A faith which just says "love your neighbor" and doesn't guide you toward that goal sets in front of you, it may be argued, a stumbling block before the blind (**) -- also from this last week's parsha. And to say "well you just have failed the impossible test, so you can't achieve salvation (of your own accord)" seems austere to the point of nihilism (c.f. Nietzsche). A pragmatic and graceful God would make it easy on us, not by exempting us from the Law as if we were mere young children, but by being a loving parent and instilling discipline in us as we grow, and to help us grow, spiritually.

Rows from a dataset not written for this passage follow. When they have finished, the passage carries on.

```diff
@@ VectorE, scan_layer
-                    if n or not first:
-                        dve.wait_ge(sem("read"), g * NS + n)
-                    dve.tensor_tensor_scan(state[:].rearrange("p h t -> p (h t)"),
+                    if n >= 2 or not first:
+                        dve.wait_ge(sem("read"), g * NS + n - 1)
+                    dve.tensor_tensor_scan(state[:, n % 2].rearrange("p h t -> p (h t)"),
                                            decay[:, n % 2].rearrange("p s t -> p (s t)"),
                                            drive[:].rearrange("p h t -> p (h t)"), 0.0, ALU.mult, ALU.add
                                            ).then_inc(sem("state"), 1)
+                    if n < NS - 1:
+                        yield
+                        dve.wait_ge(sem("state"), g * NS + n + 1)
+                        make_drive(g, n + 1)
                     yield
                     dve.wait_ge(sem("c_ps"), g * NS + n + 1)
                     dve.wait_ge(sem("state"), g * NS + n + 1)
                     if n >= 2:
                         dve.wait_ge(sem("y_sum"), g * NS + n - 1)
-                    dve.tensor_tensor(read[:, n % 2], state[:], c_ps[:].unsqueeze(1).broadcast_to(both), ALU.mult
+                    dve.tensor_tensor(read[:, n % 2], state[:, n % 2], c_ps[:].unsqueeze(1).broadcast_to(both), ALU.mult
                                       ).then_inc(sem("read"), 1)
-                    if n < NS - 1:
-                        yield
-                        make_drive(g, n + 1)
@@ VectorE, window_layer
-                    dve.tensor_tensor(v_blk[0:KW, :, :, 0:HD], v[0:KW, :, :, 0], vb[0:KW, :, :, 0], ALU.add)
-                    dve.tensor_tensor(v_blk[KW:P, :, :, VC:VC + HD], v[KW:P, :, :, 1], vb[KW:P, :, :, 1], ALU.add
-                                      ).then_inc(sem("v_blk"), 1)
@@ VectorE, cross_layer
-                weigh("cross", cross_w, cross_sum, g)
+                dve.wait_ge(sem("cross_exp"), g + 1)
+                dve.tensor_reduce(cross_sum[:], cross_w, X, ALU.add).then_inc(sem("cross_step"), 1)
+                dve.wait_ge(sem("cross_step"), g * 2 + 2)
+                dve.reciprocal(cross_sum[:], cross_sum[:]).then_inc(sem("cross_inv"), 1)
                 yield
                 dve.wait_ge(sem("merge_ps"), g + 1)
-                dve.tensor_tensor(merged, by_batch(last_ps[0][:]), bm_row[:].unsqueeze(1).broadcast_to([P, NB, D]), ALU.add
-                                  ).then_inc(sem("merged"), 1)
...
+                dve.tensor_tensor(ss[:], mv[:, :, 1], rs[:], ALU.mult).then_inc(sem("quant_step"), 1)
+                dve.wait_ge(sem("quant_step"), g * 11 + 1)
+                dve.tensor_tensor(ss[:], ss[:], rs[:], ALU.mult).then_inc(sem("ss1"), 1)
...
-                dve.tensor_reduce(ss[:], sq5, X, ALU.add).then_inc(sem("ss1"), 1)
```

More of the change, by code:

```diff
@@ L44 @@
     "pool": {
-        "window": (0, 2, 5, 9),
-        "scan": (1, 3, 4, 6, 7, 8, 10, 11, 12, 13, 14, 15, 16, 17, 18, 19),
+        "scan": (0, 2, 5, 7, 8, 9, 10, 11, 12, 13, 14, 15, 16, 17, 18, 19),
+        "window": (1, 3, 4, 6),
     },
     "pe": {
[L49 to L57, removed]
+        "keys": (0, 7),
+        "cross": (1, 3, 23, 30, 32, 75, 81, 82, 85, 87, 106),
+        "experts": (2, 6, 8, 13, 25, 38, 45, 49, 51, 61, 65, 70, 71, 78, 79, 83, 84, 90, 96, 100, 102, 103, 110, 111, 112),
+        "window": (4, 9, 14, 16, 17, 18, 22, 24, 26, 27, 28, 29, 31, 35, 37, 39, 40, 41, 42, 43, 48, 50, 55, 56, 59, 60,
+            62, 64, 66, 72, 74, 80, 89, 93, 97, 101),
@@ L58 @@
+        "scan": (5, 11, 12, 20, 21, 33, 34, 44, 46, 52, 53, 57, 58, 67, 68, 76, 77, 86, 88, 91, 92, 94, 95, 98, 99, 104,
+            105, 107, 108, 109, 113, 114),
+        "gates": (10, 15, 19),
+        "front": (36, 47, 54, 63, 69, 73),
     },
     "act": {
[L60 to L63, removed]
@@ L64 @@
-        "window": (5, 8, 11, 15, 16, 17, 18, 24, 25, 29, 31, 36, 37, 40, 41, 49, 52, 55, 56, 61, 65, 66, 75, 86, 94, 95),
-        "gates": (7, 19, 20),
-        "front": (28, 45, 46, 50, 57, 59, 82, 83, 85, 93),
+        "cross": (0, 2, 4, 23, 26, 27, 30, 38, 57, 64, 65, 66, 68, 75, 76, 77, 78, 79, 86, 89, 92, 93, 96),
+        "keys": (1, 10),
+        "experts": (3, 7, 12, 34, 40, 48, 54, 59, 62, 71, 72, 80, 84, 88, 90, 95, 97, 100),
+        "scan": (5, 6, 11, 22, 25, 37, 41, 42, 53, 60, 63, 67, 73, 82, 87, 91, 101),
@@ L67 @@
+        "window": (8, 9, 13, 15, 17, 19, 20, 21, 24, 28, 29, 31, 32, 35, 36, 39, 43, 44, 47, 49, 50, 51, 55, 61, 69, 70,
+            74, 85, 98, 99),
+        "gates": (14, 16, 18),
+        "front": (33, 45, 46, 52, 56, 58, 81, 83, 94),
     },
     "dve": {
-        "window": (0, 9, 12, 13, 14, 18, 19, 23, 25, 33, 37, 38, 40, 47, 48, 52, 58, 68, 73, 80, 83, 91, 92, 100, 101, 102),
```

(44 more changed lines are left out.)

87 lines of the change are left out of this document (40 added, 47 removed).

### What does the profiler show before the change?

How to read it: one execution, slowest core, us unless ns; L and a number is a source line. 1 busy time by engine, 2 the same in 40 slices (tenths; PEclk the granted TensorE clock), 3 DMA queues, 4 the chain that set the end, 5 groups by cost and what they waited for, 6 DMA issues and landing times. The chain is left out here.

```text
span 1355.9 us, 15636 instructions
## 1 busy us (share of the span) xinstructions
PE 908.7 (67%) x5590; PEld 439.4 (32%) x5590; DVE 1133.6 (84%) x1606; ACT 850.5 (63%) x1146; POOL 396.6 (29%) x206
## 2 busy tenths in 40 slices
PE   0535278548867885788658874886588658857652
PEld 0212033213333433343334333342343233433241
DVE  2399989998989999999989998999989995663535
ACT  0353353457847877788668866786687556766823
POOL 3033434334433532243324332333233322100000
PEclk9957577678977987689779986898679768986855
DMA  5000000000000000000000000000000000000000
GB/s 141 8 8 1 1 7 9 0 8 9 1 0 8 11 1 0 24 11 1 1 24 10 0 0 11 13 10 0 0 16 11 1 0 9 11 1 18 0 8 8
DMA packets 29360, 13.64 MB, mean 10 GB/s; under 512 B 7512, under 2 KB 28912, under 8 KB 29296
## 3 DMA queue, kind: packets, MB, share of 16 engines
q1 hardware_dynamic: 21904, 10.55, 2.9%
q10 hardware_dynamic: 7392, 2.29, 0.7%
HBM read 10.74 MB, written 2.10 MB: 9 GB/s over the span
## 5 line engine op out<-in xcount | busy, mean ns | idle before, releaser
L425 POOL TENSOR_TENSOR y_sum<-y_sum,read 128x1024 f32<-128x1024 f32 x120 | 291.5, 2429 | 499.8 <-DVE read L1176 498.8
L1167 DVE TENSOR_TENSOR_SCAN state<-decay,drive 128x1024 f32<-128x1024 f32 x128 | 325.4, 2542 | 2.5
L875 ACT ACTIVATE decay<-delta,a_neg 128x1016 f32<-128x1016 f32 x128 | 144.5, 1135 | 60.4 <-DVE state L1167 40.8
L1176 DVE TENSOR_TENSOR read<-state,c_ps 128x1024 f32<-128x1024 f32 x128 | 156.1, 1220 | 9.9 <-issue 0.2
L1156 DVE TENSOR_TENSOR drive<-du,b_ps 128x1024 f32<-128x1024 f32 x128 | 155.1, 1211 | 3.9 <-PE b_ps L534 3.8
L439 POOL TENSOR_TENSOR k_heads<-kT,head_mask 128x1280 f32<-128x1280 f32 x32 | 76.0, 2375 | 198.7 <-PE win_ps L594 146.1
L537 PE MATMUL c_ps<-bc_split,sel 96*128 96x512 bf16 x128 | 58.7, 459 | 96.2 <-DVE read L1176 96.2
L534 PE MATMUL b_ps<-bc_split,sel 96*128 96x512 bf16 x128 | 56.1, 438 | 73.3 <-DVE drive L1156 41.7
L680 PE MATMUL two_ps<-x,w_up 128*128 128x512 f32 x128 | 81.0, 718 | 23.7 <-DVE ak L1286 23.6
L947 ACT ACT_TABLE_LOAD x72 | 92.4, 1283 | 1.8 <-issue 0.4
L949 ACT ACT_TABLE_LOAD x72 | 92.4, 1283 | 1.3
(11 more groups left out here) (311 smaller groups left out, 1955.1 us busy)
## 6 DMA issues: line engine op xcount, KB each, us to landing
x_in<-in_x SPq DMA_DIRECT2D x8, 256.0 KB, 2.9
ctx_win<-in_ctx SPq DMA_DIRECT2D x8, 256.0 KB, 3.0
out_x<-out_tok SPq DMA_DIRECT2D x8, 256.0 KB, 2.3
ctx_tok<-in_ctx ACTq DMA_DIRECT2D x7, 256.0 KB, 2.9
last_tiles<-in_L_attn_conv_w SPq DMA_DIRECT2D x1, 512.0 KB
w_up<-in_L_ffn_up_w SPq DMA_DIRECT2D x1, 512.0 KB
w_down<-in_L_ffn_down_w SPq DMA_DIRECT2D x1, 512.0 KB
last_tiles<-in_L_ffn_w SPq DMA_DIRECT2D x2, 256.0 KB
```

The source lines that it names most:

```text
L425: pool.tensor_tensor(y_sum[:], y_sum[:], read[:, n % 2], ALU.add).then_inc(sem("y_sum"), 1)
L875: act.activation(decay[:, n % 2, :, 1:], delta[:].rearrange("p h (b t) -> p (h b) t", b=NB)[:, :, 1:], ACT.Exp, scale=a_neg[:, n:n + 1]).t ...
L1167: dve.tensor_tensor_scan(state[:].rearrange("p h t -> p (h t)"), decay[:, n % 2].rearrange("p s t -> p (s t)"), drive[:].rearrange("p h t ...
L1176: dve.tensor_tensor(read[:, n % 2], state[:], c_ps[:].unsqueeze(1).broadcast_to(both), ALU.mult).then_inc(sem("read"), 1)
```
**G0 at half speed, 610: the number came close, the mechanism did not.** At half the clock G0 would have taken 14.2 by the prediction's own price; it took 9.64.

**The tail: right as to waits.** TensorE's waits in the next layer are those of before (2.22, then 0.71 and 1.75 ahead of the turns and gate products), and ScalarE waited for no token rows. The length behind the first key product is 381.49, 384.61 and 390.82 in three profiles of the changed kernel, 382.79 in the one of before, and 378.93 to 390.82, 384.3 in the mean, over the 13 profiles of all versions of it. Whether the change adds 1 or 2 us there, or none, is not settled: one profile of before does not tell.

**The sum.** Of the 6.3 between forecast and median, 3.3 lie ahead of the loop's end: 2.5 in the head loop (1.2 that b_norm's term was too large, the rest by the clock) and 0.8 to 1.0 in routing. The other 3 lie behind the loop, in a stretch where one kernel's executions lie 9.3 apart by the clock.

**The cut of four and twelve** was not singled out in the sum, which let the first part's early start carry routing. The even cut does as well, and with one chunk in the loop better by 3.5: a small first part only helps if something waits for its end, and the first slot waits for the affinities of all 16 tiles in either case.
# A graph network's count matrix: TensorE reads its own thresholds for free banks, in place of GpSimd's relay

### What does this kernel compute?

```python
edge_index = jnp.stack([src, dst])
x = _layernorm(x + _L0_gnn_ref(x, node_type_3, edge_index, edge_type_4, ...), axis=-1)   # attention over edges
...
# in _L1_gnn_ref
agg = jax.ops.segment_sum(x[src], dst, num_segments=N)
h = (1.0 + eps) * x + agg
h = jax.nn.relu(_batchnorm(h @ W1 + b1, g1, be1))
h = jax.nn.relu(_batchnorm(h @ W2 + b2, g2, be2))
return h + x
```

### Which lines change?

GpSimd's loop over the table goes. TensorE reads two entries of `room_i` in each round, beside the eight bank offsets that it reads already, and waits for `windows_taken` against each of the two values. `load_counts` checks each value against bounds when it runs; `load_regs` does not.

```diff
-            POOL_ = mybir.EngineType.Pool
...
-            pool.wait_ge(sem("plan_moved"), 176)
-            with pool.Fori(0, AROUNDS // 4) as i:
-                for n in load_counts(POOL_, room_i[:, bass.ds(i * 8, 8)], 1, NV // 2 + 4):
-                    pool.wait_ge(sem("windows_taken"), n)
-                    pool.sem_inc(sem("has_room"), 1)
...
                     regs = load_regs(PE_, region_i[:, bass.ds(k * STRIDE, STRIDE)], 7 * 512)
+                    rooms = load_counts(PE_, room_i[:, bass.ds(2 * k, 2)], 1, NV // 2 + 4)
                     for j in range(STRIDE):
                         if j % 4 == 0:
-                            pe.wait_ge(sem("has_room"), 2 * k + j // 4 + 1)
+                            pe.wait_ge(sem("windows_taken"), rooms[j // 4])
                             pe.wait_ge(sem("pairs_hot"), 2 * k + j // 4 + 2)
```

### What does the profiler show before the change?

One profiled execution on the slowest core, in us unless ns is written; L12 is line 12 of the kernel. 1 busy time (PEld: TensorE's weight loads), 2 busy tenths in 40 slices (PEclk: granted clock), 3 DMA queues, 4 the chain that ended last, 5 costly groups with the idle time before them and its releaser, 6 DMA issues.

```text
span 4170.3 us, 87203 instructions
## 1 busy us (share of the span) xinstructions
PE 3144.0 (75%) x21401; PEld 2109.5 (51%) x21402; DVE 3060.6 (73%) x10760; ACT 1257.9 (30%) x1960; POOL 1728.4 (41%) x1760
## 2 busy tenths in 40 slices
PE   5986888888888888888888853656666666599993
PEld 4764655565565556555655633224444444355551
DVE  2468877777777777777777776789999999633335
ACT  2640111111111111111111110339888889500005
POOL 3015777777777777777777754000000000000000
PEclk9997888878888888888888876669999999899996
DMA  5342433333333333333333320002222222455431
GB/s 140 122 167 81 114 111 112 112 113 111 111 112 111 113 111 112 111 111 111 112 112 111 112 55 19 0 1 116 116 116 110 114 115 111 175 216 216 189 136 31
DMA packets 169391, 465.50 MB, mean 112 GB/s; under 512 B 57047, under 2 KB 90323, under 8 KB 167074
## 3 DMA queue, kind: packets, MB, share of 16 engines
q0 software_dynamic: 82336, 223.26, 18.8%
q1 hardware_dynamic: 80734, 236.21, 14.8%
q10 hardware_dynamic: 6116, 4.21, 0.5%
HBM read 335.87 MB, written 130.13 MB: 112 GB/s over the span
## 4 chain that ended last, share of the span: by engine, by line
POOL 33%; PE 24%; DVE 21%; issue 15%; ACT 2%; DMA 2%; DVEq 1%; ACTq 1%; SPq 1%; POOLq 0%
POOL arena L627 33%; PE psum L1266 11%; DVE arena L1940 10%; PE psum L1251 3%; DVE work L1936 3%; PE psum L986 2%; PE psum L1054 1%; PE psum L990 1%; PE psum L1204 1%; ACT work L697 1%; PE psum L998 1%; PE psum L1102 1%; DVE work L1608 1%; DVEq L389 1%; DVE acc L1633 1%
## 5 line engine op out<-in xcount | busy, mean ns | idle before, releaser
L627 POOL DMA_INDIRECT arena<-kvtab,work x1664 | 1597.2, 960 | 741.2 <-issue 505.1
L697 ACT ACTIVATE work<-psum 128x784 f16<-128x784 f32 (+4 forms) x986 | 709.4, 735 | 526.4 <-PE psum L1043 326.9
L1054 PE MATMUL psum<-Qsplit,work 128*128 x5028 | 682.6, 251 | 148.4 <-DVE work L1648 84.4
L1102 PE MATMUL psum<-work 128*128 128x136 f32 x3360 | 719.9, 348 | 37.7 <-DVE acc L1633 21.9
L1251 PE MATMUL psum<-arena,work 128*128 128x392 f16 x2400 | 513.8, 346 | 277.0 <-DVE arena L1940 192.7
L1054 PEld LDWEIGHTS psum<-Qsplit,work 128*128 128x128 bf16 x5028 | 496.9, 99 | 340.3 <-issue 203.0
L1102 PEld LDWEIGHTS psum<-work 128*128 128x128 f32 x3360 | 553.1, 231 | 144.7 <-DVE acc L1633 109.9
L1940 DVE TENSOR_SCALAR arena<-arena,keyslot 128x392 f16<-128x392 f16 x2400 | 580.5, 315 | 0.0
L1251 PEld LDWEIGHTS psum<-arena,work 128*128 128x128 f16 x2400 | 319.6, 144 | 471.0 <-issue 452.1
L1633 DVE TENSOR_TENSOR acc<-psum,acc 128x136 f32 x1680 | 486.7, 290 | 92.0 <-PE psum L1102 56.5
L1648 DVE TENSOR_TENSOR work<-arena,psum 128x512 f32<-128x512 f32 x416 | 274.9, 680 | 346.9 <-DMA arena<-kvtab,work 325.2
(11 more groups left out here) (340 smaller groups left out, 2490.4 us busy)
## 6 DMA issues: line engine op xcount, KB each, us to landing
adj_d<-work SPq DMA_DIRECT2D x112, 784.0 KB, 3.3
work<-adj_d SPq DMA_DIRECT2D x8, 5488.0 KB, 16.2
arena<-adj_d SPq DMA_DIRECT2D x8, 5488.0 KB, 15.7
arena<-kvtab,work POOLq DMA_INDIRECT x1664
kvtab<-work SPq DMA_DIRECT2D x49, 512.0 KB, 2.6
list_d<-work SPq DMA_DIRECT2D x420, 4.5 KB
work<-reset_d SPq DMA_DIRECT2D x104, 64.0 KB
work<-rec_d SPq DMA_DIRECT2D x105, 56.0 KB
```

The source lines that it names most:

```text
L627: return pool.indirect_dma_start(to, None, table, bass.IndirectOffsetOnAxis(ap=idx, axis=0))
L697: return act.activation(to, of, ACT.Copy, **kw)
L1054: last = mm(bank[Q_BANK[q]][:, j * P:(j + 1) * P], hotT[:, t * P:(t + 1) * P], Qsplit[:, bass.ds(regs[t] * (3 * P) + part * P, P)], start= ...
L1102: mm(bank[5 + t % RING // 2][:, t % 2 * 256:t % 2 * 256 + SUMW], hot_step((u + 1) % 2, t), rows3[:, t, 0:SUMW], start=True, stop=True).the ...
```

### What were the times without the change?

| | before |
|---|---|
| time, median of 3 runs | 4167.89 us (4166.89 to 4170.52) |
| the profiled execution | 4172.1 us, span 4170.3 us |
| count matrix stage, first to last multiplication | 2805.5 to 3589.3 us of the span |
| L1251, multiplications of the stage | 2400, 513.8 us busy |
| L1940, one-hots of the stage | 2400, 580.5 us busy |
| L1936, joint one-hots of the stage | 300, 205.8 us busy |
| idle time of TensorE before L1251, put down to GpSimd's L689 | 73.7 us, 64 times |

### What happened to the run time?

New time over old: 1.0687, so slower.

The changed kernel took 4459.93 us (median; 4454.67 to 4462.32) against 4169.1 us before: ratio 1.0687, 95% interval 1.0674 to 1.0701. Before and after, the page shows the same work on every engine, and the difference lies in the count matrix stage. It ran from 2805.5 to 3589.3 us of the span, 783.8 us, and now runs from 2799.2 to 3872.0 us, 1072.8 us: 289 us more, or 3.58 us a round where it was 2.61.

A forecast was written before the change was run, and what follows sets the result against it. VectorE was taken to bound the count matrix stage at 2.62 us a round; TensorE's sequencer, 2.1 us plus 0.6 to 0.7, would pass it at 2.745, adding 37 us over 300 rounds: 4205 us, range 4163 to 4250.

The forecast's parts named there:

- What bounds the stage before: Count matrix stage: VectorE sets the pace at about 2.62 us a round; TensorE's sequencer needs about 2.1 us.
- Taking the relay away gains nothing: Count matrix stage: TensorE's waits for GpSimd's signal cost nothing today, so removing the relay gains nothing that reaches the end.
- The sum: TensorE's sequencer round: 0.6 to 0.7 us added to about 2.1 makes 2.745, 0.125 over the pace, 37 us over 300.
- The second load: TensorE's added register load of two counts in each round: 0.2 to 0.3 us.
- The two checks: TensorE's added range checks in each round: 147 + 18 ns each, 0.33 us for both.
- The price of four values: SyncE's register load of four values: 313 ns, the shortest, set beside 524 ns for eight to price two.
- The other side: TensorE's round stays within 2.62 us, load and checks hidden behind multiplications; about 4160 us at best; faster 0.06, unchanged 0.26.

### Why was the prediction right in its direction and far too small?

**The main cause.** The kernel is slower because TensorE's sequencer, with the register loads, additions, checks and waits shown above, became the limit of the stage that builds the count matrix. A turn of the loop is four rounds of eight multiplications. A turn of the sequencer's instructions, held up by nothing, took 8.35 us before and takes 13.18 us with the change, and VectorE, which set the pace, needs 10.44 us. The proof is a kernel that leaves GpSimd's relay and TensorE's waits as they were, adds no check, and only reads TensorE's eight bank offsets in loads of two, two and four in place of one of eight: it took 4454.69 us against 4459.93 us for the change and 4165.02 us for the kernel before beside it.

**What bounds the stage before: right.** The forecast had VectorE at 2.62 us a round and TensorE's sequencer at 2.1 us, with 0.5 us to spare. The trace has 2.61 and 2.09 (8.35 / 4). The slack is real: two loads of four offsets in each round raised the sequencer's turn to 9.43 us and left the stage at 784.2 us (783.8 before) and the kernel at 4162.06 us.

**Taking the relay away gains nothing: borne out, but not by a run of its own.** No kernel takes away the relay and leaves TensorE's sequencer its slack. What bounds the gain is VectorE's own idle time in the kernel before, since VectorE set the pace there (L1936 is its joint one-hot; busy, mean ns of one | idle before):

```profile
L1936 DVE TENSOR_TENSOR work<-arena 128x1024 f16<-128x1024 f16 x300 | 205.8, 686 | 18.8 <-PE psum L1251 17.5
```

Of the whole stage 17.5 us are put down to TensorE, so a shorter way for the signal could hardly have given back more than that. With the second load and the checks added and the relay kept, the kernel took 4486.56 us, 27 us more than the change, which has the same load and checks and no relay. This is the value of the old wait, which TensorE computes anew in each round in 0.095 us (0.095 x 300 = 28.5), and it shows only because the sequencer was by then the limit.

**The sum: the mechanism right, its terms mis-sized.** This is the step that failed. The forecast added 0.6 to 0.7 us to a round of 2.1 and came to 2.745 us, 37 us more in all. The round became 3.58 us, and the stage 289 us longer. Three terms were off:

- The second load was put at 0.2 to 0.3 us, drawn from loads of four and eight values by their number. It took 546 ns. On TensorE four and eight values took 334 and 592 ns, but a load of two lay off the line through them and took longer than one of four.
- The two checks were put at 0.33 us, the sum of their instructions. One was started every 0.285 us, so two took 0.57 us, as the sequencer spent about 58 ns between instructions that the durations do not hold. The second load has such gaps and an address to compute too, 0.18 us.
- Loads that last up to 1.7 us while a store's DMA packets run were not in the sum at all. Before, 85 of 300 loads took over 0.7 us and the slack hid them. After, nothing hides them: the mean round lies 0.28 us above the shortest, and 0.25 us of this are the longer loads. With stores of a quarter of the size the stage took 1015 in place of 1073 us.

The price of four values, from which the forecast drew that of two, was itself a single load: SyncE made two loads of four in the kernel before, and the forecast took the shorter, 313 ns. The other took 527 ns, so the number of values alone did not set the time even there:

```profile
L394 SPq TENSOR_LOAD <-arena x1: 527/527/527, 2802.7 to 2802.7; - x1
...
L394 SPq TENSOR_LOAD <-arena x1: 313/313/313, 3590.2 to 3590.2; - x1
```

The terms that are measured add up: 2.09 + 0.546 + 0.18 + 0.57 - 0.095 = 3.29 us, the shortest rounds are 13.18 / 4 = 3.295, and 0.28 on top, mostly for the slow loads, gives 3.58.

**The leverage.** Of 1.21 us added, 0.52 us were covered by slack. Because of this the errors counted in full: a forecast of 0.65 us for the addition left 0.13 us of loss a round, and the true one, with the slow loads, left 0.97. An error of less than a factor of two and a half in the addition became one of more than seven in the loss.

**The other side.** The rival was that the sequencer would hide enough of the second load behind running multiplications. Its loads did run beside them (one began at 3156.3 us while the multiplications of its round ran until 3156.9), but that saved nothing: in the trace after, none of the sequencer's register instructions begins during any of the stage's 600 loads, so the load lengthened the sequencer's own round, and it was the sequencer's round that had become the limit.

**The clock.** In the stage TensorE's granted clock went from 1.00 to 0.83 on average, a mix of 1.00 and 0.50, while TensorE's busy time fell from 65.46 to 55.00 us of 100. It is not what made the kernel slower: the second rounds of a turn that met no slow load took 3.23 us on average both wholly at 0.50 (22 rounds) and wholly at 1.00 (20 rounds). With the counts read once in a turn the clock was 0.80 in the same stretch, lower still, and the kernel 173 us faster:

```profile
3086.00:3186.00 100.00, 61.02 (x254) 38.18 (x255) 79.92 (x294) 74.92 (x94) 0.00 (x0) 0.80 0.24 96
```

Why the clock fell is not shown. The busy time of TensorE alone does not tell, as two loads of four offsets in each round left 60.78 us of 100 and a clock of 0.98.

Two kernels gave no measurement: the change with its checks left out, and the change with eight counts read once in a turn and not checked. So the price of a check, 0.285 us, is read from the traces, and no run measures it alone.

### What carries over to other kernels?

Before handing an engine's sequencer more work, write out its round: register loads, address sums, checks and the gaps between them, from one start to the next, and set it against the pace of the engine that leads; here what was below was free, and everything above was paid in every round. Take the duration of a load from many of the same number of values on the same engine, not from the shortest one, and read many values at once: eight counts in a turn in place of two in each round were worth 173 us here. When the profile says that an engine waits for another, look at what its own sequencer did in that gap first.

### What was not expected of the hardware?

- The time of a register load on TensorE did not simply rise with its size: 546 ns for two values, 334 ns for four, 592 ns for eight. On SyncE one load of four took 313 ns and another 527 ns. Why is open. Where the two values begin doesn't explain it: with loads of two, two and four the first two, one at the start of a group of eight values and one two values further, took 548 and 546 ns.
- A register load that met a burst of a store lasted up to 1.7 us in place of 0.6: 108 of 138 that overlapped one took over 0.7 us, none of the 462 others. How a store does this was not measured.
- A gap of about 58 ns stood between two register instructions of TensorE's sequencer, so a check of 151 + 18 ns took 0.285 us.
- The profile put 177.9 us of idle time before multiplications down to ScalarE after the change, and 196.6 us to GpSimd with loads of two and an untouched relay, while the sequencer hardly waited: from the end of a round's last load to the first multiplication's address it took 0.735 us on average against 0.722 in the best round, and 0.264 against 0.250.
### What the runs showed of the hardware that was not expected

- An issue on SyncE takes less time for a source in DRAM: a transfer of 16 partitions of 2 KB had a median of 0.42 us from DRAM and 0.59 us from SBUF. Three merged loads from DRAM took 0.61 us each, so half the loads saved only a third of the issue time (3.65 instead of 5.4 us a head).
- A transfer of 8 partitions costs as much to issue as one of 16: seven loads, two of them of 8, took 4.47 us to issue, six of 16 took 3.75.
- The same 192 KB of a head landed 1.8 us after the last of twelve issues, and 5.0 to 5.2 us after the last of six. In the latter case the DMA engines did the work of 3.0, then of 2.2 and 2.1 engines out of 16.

In a sense, we Jews have it easier than the Gentiles (c.f. the morning b'rachos) -- we have a Law that guides us toward higher levels of spirituality and gemilus hassidim. Now the question is why (ironically in the name of being observant of Halacha) we Jews get caught up in the details of the cobblestones and don't see the Path (Halacha) that God, in Divine Love, has placed before us.


* from (orthodox/catholic) Christianity to Hassidism, Judaism has this habit of spinning off movements that are, in their beginning, ostensibly anti-clerical and anti-hierarchical but end up being hierarchical (a Jewish Pope? a Rebbe outside of Hassidism?) in a way Judaism never has been.

** a Catholic friend of mine argued "how can 'iconoclastic' Protestants be Christian -- by sending Jesus down to Earth, God made a graven image of himself, so why should Protestants protest (pun intended) when Catholics do the same?" From a Jewish point of view, though, isn't the Christian God, by making himself graven, placing a stumbling block before the blind who themselves crave images (c.f. Harrison's Hare Krishna song)?